I am still so amazed at the entire experience, it’s hard to explain. I am definitely planning on doing the 8-day ride next year and recruiting any and all others who are interested. They call it the Ride of a Lifetime and that it most certainly was. You can register to receive more information or register for the ride here.

Some recognition needs to go out to many people:

Amgen, Rabobank, and all the other sponsors who helped make it possible.

The employees of the Arthritis Foundation that organize this entire event. Truly incredible work.

The volunteers who worked tirelessly to make sure we were hydrated, fed, and having a blast.

All of the riders for being such a fun group of people to spend two days with!! Especially Tony, Bob, Lisa, Allie, Monica, David, Stephen, Jubran, and Kenny. You all rock and I loved riding with you.

Iconic Adventures – what a great company with SUPER friendly and helpful employees. Seriously awesome!

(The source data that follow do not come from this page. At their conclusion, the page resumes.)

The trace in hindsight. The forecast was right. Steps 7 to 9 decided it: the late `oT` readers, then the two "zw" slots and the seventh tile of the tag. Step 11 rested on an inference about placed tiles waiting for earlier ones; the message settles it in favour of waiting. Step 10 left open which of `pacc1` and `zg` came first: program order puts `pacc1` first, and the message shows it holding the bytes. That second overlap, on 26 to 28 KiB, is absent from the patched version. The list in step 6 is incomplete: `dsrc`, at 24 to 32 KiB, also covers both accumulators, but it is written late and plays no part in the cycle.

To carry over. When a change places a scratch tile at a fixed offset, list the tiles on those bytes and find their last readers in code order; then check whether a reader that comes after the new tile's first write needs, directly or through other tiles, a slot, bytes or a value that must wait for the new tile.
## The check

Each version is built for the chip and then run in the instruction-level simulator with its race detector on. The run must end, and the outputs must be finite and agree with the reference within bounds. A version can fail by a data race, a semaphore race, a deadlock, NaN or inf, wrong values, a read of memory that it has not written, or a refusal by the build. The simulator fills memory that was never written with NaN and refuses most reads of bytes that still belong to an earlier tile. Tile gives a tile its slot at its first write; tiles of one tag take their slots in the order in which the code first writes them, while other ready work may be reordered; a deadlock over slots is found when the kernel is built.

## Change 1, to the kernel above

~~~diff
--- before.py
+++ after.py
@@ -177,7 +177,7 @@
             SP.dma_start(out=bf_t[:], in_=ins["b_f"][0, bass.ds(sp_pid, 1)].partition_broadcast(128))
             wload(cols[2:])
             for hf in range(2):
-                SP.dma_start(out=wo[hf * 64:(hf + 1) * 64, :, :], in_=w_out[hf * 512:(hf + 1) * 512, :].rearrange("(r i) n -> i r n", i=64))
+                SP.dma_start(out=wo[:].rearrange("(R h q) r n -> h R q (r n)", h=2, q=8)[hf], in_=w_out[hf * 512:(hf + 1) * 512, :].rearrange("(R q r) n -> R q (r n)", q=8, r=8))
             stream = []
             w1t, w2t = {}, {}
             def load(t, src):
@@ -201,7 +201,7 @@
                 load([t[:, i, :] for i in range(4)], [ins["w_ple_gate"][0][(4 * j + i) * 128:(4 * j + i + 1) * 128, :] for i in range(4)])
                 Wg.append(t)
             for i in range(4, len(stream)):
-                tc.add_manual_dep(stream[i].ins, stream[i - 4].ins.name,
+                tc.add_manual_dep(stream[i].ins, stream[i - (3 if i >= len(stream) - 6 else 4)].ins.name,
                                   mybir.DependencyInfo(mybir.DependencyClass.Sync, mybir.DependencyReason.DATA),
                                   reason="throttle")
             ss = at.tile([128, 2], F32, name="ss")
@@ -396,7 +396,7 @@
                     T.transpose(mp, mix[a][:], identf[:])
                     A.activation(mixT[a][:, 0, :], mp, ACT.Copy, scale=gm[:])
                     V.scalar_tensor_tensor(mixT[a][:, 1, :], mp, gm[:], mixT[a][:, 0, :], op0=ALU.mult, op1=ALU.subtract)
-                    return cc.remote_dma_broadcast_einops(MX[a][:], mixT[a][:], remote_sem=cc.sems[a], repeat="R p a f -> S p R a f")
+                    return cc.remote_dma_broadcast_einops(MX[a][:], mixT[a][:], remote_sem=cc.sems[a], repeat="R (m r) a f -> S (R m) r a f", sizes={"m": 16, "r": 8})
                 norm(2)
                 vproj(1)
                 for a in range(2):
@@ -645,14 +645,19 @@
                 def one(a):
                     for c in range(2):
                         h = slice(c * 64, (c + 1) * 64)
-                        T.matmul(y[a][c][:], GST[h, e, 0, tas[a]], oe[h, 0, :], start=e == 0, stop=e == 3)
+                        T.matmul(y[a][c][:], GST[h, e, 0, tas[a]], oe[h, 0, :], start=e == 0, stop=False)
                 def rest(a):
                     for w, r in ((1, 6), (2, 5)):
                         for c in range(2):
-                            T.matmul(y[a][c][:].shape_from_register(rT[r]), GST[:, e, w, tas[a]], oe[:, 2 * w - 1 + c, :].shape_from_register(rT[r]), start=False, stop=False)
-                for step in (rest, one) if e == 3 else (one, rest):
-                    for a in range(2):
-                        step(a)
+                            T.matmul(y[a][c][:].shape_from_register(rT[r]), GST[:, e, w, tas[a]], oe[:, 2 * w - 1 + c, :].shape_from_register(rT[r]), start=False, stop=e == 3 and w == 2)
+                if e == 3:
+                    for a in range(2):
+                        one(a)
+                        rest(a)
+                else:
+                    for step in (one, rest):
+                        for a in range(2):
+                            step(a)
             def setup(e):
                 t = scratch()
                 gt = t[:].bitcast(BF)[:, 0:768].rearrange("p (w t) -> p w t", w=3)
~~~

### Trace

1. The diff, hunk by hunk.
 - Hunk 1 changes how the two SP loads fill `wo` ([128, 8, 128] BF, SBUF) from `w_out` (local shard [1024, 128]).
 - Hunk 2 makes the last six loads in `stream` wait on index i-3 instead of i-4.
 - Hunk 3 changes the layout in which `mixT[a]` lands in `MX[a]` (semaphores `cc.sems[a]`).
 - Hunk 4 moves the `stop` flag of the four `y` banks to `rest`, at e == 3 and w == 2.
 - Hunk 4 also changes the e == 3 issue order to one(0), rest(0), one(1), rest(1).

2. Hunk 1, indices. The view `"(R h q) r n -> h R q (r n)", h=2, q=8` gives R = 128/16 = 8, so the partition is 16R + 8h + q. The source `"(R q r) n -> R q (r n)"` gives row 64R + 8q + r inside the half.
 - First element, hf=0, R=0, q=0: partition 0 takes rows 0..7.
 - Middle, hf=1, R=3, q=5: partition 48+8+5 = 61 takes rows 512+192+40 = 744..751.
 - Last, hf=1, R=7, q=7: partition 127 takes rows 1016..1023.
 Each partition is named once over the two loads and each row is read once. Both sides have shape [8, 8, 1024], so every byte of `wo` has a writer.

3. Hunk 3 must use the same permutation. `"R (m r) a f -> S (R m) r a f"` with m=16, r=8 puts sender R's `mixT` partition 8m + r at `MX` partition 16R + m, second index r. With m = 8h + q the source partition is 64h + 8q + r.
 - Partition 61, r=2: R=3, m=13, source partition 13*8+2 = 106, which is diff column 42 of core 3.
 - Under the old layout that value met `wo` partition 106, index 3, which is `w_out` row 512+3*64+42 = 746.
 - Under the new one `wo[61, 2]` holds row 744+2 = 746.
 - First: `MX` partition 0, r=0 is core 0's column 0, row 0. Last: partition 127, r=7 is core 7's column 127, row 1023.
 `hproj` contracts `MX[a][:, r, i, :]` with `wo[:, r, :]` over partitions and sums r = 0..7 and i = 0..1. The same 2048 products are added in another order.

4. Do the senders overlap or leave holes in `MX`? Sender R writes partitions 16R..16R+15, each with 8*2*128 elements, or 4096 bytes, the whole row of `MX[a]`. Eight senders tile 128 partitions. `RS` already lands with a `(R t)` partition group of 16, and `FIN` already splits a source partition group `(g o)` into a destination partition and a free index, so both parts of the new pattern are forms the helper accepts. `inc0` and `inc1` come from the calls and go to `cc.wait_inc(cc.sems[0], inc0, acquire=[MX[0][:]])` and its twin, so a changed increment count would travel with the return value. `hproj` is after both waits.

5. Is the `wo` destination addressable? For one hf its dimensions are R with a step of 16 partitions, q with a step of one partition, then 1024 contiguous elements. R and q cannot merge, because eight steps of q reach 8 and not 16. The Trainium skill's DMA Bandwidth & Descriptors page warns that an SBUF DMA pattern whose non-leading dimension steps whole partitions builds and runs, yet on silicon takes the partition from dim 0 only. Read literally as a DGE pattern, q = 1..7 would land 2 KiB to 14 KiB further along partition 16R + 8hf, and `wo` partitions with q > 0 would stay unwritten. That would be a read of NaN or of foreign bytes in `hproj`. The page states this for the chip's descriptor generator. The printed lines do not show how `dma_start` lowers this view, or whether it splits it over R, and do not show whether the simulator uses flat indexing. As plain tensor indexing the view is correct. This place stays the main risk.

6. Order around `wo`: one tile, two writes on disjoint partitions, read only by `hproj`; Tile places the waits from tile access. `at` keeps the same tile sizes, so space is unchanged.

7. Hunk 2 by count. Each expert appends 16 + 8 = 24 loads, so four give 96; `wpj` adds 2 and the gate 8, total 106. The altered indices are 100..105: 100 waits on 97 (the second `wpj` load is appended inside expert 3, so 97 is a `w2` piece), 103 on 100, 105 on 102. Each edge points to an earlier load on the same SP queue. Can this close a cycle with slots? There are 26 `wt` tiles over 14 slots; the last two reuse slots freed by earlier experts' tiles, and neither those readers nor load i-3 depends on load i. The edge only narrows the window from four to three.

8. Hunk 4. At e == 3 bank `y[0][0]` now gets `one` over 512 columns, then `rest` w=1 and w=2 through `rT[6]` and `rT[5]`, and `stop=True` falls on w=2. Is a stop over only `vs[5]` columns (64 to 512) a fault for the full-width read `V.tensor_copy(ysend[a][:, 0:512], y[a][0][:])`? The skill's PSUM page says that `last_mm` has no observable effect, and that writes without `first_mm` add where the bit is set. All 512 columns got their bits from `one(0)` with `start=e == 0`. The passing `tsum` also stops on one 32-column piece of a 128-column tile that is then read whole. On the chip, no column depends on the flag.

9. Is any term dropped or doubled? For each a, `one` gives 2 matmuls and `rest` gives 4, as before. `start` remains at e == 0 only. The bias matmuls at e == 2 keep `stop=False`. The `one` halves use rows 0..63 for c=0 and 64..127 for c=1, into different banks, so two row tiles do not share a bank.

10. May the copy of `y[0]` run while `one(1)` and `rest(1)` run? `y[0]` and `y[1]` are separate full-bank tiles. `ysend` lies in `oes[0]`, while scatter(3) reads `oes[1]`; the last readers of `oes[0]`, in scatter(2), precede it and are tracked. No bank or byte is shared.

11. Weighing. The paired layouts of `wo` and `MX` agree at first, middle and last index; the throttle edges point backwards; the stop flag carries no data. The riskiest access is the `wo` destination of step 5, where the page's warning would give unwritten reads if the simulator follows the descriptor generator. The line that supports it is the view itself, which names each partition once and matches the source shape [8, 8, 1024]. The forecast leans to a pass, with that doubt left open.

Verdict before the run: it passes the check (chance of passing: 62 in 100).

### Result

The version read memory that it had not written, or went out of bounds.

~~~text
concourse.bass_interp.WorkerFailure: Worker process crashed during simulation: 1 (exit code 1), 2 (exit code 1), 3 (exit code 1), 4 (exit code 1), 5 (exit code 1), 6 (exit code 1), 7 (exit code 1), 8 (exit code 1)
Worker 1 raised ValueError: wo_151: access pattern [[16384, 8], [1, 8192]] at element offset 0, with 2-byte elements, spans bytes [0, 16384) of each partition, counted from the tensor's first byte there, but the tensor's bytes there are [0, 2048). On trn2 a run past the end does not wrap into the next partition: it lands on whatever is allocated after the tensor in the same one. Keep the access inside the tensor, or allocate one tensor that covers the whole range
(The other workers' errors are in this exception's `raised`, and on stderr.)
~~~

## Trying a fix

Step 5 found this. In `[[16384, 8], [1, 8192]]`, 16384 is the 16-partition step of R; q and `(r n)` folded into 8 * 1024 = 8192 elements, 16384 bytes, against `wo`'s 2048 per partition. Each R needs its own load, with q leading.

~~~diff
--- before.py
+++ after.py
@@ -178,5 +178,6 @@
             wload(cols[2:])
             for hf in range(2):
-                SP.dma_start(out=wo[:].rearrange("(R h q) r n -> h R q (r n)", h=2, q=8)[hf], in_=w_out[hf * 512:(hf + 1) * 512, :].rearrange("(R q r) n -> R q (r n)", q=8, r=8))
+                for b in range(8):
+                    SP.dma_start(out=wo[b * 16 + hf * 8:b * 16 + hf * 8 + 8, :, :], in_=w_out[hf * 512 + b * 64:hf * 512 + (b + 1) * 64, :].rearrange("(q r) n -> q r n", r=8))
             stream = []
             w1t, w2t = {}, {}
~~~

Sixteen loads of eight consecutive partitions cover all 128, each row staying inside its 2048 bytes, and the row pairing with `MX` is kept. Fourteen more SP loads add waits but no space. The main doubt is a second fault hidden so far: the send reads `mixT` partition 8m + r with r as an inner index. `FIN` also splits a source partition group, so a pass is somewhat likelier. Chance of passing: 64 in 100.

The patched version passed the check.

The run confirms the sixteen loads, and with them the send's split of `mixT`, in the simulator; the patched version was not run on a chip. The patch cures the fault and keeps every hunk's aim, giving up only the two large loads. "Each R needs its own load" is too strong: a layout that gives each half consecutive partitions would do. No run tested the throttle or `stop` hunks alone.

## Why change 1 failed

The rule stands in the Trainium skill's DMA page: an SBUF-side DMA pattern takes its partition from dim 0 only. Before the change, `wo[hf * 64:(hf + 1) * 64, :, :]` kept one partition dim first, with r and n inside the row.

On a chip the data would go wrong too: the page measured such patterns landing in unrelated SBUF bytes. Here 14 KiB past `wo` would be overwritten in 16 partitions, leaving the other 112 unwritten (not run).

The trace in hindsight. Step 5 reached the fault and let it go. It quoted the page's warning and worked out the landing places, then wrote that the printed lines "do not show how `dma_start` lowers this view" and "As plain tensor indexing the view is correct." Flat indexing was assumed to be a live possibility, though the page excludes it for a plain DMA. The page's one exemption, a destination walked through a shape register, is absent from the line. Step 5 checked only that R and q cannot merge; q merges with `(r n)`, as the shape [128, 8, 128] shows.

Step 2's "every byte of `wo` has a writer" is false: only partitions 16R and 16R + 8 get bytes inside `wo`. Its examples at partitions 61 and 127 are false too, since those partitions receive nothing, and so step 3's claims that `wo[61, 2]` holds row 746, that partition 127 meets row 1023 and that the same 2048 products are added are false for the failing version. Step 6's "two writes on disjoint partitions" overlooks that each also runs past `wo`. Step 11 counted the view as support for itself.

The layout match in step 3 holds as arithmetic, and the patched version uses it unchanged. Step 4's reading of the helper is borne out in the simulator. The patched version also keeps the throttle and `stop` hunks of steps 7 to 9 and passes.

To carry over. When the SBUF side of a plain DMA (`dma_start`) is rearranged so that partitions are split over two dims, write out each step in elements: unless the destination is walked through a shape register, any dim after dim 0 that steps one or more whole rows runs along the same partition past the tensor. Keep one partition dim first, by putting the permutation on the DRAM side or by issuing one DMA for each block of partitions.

Finally and probably most important, I want to thank all of my friends and my family who contributed to my fundraiser (I surpassed my goal and raised $540), who sent texts and messages of encouragement to me along the way, who believed in me, and who supported me through my short three month training. A special thank you to my roommate, Diana, for always inviting me to hang out but understanding that my social life was basically non existent during the training time, and being supportive anyway. Molly and Uncle Patrick for being my inspiration. My cycling friend Edwin for encouraging me and not killing me every time I told him I thought my bike was broken when I had a weak day (true story). My friend Jay, who was in horrible hit and run accident several months ago that put him in ICU, who is now back on the bike already, for being my constant motivation. And every person I met at the Joint Adventure Camp this summer – counselors and campers – for during every rough ride, I thought of you. Thank you for being my purpose. All of your friendship is cherished more than you know.